Note that there is no synchronization of information on clients between the server and caches. A client that primarily uses one of the machines will only be available for other clients using the same machine. If the server/caches are sufficiently distributed this will in practice be beneficial because it results in close clients clustering around the same server/cache.

Scenario 5: resource contributions by clients and ISP caching (p2p mode)

An obvious extension to scenario 4 is to include caches maintained by other entities than the content providers that maintain the servers. Streamed video can consume a lot of bandwidth, and for a large sites/ISPs with many users there might be wasted bandwidth due to duplicate downloads.

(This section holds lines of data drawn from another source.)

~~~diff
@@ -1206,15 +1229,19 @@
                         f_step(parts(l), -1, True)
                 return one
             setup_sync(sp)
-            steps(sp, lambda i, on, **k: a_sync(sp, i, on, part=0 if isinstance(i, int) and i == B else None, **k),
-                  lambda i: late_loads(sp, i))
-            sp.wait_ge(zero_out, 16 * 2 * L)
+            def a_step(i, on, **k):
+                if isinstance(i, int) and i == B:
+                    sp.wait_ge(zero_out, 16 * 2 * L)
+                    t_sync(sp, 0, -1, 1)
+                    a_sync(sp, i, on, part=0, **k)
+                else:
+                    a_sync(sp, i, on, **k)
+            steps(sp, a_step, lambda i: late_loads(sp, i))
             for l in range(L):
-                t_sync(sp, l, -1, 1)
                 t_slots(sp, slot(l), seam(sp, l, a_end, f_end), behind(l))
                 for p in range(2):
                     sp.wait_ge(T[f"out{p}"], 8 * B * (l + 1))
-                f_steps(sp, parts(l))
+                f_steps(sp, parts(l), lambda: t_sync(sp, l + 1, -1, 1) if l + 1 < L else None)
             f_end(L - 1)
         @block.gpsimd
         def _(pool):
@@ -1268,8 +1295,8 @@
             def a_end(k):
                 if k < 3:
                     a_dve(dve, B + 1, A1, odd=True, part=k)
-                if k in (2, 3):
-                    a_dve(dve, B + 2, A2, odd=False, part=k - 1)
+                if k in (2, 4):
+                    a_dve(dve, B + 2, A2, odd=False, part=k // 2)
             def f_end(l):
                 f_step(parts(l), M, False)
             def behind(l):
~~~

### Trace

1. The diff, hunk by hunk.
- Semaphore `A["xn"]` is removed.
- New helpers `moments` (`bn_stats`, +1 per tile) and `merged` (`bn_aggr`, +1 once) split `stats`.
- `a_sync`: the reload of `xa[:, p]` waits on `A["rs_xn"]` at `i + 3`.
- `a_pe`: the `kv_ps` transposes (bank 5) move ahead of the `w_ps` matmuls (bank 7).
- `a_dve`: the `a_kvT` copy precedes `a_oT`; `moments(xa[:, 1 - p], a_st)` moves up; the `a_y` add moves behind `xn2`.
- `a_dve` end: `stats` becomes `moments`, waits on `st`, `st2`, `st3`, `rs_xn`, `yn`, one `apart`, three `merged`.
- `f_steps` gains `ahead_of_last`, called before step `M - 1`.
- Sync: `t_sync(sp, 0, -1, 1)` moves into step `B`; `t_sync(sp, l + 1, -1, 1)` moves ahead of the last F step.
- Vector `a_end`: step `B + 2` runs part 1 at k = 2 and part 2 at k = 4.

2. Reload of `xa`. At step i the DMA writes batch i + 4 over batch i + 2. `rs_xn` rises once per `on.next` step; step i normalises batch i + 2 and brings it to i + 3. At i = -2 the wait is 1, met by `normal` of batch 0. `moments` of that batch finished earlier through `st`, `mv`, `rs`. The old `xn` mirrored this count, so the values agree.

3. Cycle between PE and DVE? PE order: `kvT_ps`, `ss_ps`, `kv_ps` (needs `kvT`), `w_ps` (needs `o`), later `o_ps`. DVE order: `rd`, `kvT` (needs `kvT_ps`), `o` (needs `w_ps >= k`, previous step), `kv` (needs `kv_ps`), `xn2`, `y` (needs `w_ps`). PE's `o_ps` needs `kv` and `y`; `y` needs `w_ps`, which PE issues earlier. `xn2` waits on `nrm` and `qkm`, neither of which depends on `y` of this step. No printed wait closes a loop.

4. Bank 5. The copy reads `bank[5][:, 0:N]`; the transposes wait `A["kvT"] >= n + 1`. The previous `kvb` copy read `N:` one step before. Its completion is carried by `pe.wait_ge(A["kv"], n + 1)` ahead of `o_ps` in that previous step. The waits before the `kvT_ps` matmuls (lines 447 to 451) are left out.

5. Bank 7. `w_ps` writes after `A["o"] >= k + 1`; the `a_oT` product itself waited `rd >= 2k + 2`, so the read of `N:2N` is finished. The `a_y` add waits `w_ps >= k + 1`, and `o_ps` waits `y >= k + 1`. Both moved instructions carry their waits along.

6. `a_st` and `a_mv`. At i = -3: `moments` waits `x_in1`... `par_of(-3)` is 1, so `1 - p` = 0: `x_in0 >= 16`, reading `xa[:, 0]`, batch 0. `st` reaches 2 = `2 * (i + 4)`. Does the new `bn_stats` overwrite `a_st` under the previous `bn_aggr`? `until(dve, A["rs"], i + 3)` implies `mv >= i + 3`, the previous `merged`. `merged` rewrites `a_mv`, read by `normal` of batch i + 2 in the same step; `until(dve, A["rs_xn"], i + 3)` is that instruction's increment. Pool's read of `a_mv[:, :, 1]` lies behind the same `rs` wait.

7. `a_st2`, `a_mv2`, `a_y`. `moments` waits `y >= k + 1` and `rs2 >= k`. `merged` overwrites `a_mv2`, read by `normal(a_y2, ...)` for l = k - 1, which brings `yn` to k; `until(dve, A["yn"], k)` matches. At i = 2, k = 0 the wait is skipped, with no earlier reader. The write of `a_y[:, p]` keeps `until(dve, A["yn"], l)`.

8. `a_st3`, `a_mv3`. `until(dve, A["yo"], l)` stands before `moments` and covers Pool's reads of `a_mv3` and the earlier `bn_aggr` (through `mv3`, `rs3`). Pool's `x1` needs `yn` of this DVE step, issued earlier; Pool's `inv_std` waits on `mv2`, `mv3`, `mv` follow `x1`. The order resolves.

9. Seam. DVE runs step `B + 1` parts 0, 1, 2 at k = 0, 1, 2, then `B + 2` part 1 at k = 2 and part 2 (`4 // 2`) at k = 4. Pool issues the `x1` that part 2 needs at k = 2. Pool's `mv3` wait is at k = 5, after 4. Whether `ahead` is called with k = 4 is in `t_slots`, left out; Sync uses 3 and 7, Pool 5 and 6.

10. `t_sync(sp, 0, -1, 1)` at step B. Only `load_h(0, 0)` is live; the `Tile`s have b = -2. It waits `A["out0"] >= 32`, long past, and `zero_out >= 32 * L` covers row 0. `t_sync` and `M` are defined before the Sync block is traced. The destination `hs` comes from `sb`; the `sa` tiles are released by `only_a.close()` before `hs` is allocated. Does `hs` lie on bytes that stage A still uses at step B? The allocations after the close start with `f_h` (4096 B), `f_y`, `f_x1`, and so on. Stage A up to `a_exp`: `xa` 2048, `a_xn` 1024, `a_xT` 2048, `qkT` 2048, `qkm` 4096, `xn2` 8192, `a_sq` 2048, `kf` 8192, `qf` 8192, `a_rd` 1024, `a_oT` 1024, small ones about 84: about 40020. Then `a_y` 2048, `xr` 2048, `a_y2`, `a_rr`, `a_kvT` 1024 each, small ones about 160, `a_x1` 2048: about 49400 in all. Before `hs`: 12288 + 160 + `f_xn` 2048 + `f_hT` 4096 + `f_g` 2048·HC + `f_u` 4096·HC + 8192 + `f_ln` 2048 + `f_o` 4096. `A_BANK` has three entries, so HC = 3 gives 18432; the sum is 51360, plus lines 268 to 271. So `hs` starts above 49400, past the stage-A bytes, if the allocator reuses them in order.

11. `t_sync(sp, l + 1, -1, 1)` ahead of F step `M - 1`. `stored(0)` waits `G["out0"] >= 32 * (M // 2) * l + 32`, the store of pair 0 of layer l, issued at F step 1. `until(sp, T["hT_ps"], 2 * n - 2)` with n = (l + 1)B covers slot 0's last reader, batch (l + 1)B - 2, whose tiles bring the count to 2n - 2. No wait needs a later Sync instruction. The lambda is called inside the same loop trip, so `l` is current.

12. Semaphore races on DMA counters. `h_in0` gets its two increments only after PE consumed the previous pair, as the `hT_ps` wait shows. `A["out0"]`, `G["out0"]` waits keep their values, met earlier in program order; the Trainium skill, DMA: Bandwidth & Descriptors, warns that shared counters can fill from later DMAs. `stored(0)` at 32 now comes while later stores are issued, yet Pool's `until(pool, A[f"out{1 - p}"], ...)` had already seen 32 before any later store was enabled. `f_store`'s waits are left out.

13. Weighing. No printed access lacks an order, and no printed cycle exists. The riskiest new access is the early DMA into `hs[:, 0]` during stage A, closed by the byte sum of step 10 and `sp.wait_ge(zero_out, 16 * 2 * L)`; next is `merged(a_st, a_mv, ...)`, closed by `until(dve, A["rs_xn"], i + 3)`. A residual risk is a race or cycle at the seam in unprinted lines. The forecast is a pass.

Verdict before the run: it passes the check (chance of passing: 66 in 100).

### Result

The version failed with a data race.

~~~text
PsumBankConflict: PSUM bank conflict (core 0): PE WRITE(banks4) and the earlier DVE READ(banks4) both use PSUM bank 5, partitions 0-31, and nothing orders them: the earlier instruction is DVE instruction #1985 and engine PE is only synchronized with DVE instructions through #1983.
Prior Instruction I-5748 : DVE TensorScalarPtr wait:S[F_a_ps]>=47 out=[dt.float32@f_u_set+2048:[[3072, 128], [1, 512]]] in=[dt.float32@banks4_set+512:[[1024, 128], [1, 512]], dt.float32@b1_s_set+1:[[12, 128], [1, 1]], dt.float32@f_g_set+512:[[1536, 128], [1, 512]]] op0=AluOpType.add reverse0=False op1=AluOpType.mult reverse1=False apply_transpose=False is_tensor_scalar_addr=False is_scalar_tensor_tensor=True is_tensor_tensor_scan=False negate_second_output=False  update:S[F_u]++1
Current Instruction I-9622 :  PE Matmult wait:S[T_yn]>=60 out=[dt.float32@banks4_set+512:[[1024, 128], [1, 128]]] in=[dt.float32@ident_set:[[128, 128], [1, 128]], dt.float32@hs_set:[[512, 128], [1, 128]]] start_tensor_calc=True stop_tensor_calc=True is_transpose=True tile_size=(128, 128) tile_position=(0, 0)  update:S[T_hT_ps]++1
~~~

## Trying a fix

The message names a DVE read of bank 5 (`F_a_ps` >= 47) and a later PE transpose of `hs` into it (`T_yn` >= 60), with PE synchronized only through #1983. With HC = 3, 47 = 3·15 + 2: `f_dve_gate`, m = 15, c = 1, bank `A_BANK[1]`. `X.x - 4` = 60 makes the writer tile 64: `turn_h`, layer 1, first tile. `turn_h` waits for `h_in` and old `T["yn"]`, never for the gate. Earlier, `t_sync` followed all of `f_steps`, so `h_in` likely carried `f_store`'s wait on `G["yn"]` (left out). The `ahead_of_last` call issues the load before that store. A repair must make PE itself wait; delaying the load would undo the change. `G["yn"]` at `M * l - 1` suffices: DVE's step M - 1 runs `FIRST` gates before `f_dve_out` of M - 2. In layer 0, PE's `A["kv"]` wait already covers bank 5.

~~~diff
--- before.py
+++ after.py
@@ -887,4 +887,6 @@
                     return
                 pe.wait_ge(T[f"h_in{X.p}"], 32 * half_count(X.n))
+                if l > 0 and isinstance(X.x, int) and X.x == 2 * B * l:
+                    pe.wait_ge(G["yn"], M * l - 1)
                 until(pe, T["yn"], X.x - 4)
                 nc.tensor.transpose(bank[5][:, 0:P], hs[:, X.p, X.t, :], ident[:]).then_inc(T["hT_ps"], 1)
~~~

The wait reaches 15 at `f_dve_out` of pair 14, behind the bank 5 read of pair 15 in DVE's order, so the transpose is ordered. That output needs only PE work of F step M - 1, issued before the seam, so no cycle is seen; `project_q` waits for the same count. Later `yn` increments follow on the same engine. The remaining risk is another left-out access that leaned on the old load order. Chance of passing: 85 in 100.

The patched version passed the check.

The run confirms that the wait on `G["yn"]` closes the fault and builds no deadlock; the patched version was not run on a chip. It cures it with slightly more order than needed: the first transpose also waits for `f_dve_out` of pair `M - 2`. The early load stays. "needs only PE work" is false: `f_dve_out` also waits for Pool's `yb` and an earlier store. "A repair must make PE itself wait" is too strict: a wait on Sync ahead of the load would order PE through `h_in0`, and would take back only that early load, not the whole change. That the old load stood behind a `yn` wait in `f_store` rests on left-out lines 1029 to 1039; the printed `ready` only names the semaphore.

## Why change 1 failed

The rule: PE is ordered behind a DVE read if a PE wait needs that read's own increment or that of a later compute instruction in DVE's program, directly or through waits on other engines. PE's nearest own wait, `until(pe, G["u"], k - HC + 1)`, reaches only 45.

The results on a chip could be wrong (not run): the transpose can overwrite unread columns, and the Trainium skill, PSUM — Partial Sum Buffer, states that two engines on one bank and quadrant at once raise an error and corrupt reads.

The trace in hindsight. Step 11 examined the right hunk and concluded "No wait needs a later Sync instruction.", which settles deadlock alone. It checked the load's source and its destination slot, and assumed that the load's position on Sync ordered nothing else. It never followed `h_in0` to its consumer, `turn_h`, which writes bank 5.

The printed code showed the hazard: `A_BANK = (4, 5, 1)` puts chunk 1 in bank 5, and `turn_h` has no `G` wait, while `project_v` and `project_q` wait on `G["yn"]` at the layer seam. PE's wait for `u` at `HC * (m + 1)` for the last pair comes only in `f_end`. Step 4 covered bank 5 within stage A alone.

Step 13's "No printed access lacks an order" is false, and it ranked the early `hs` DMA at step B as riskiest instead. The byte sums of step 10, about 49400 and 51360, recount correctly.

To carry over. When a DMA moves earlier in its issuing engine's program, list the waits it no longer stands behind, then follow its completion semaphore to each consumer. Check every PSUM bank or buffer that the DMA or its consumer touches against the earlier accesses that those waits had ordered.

In the same way as web caches such as squid have been used to reduce duplicate transfers of files from web servers, caches can be used to reduce SPP traffic. This type of caching also creates client clustering; rather communicating directly with the content servers, users at a site with a cache only communicate with the cache or other users at the same site, resulting in increased traffic locality.

To add a cache, it is only necessary to redirect requests to it, either through configuration of the user p2pd process, or by bouncing requests to the cache (with software for this purpose). This example assumes that it is configured at the clients, and that the IP address of the cache is 192.168.0.1.

The server can use any of the configurations above, as long as it accepts SPP requests.

The cache can be started in this way:

p2pd -i -c /cachefiles -n 192.168.0.1/24

The clients at the site with the cache start p2pd with these options:

p2pd -c $HOME/.p2pd_cache' -S 192.168.0.1

The cache can run both with and without p2p-mode enabled (even independently of what the server is using). In the example above, p2p-mode is enabled at the cache (with the -i option). Clients at the 192.168.0.1/24 network will either retrieve content from the cache, or from other clients at the same network. The -n option specifies the addresses of the machines it considers to belong to its own internal network. The cache will retrieve non-cached content only for internal clients.

The aim of the configurations in scenarios 4 and 5 is to offer more low-cost alternatives to expensive provider owned CDN infrastructures, in order to reduce the barriers to entry for setting up VoD streaming sites. It has yet to be proven that these scenarios are realistic in practice, but with the functionality available in p2pd it should now be able to test them.